3. Not Having the Right Primer and Probe Design
- For best results, it’s highly recommended that you use a primer design software. NCBI offers a free primer design platform that you can take a look at.
- When designing amplicons in eukaryotic targets, choose PCR primers that span at least one exon-exon junction in the target mRNA to prevent amplification of the target from contaminating genomic DNA.
- Something else to keep in mind with primer design are the primary and secondary structures that can impact the reaction, and a software can help you work around that.
- Ideally, you’d want to avoid regions with a lot of base-pair repetitions, but this is obviously not always an option.
- Regions that consist of more than 60% of GC can be particularly tricky, because they are not only quite thermostable, but their “bendability” means that they have a tendency to form secondary structures, like hairpins. Luckily, there are commercially available additives that can help you solve this problem, such as the correct master mix or polymerase.
4. Not Using Master Mixes
Which brings us to the next point.
qRT-are extremely sensitive and efficient tools for amplifying RNA, which is great, until it also amplifies errors. Of course, variability between wells and samples should be kept to a minimum, and reproducibility to a maximum. This is where master mixes come in. To further reduce well-to-well variation, a reference dye such as ROX can be added to the master mix.
5. User Error
No one is perfect, and especially when it comes to fiddly and often repetitive work, mistakes will happen. There are a few common errors that can happen, especially when you are tired or hungry.
You forgot to add something
Getting strange results? No results at all? It's possible that you have simply forgotten to add something important to your reaction. Go through your steps again and see if you may have missed something.
The wrong PCR conditions used
Many machines give you the option to save your personal settings. This is great if you have several groups with different protocols working on the same machine and makes it much faster to set up your experiment every time, but of course it can prove a pitfall if you happen to select the wrong save setting for your reaction. Always double-check that you have the correct setting selected before you start.
Too high annealing temperature used
Sometimes figuring out the best temperature for your reaction can be tricky. One great way to find the best temperature is using a PCR machine that has a gradient functionality. You can perform a gradient PCR to test a variety of annealing temperatures at once, which you can then use to compare and pick the temperature which gives you the brightest desired band.

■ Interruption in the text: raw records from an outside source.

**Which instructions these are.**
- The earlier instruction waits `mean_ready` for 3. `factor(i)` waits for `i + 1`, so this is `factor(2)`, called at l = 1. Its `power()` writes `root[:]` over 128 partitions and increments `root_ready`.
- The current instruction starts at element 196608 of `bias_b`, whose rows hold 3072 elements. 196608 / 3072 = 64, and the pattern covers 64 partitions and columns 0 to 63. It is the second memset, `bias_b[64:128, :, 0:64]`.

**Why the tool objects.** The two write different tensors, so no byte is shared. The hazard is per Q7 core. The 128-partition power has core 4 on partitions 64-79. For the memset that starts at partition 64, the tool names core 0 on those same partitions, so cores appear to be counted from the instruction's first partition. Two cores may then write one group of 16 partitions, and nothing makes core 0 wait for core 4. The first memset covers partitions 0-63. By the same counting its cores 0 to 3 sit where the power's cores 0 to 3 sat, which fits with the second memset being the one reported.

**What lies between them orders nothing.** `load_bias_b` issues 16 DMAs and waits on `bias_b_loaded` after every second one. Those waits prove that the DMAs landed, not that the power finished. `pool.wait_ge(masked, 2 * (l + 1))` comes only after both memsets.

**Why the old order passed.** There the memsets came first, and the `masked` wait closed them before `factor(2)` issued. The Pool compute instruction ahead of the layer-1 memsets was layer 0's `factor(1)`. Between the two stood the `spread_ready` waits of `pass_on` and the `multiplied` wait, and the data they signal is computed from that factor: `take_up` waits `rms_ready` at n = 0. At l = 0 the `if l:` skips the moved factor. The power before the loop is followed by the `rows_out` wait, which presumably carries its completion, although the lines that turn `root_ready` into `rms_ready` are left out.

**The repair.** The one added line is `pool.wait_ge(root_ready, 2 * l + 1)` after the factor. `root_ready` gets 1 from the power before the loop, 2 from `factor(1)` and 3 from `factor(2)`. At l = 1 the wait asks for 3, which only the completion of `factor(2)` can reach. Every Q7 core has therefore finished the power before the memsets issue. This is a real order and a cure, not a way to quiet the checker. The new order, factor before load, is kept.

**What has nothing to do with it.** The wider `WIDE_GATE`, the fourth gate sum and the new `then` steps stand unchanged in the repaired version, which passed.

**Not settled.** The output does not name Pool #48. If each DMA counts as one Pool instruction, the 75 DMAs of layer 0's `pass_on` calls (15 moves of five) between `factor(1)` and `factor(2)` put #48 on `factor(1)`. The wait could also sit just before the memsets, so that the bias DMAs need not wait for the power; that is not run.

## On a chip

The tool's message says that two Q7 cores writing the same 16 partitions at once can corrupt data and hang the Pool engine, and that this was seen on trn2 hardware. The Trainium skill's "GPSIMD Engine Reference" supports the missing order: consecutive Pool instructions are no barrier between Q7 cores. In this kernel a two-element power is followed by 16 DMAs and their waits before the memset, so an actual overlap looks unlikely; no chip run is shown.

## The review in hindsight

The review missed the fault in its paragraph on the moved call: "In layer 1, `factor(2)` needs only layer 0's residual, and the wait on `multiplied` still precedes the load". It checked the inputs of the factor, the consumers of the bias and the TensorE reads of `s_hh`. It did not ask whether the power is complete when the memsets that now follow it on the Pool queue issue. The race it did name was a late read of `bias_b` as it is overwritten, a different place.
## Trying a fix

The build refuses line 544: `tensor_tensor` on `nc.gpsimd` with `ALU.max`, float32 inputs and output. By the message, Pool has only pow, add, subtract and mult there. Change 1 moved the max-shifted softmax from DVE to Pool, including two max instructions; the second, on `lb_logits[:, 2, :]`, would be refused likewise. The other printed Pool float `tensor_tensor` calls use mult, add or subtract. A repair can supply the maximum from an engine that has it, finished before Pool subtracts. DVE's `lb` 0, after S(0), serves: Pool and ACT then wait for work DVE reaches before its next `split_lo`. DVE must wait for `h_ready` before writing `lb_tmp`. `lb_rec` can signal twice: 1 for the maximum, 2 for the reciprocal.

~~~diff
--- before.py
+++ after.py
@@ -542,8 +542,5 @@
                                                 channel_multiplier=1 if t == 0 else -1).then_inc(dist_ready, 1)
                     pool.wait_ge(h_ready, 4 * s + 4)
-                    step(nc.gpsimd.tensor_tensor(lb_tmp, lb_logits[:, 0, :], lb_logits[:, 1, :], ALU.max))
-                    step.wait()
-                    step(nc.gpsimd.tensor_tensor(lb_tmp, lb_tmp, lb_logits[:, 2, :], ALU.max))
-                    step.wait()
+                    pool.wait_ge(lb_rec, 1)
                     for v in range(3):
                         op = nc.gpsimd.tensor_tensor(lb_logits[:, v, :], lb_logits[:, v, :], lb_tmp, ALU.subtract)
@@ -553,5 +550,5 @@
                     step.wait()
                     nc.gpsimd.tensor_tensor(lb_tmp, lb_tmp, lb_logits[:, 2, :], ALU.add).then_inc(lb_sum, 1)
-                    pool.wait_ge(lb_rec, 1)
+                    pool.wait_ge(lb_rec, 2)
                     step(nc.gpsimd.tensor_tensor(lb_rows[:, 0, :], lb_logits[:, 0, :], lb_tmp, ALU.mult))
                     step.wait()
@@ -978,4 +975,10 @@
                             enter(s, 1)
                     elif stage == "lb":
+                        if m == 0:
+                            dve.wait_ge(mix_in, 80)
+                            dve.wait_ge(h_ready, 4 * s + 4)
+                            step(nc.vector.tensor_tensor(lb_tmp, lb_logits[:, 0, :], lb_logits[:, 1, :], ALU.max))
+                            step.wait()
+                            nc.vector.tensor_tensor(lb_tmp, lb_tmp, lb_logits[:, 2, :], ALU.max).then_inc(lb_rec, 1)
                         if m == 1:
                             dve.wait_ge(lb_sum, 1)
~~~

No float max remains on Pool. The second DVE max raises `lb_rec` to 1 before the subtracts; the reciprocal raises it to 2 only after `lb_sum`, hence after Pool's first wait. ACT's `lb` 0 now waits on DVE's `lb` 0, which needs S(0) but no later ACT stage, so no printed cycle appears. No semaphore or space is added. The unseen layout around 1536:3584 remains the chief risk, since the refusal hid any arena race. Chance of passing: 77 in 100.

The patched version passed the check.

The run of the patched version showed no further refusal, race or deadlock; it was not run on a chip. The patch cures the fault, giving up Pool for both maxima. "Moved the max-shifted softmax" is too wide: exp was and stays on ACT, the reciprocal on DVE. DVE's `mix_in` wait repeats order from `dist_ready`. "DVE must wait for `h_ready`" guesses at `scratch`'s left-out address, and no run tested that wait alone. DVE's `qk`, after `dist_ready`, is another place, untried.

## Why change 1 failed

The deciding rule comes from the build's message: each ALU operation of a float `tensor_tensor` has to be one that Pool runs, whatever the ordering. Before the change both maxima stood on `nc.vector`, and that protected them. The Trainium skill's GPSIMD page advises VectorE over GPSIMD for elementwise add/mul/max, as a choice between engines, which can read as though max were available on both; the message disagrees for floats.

Forgot to add dye to the agarose gel
If you run a gel and see a whole lot of nothing in your results, you may have forgotten to add a dye altogether. One convenient way around this would be to get a pre-cast gel with the dye already in it.
On top of these tools and tips to help make your life in the lab easier, and to reduce the chances of these types of user errors we also recommend that you take regular breaks, get enough sleep, food and vitamin D.